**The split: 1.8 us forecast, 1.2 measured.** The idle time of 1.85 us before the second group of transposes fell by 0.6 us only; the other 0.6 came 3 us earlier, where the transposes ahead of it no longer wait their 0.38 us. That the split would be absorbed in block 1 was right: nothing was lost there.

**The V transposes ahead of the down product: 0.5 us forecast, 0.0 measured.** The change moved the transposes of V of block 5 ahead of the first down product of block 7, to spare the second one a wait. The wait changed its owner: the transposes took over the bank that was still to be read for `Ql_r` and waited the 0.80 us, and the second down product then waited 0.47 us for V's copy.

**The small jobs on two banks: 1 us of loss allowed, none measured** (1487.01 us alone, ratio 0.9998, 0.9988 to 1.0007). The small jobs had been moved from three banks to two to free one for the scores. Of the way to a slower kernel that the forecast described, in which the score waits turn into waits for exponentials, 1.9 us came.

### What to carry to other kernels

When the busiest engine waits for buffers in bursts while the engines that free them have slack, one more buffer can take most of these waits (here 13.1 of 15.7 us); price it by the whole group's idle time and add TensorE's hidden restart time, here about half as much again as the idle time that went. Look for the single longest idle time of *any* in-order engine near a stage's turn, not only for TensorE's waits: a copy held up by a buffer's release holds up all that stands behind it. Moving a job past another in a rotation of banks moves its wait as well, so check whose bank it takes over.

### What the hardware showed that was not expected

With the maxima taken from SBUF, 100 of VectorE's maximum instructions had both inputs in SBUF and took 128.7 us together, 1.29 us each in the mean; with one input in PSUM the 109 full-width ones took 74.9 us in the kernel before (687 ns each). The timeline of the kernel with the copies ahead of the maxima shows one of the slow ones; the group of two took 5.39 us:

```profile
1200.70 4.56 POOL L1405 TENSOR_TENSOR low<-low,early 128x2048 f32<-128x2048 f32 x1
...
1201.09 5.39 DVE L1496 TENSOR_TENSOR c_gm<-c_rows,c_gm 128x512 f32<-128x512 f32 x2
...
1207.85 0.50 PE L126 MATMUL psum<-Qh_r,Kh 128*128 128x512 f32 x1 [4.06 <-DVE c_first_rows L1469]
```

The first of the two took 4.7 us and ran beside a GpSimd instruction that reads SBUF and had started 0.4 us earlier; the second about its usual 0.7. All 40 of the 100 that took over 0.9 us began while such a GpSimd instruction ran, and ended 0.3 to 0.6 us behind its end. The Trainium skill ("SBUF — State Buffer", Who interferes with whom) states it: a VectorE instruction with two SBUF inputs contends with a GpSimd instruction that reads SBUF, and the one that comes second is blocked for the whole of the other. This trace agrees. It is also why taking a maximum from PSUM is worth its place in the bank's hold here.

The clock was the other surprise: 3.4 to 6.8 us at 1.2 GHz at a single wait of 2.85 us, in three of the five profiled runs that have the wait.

EXERCISE DETAILS: Say how many lines in the records contain the string "copy", and say nothing else.

EXERCISE SOLUTION: 2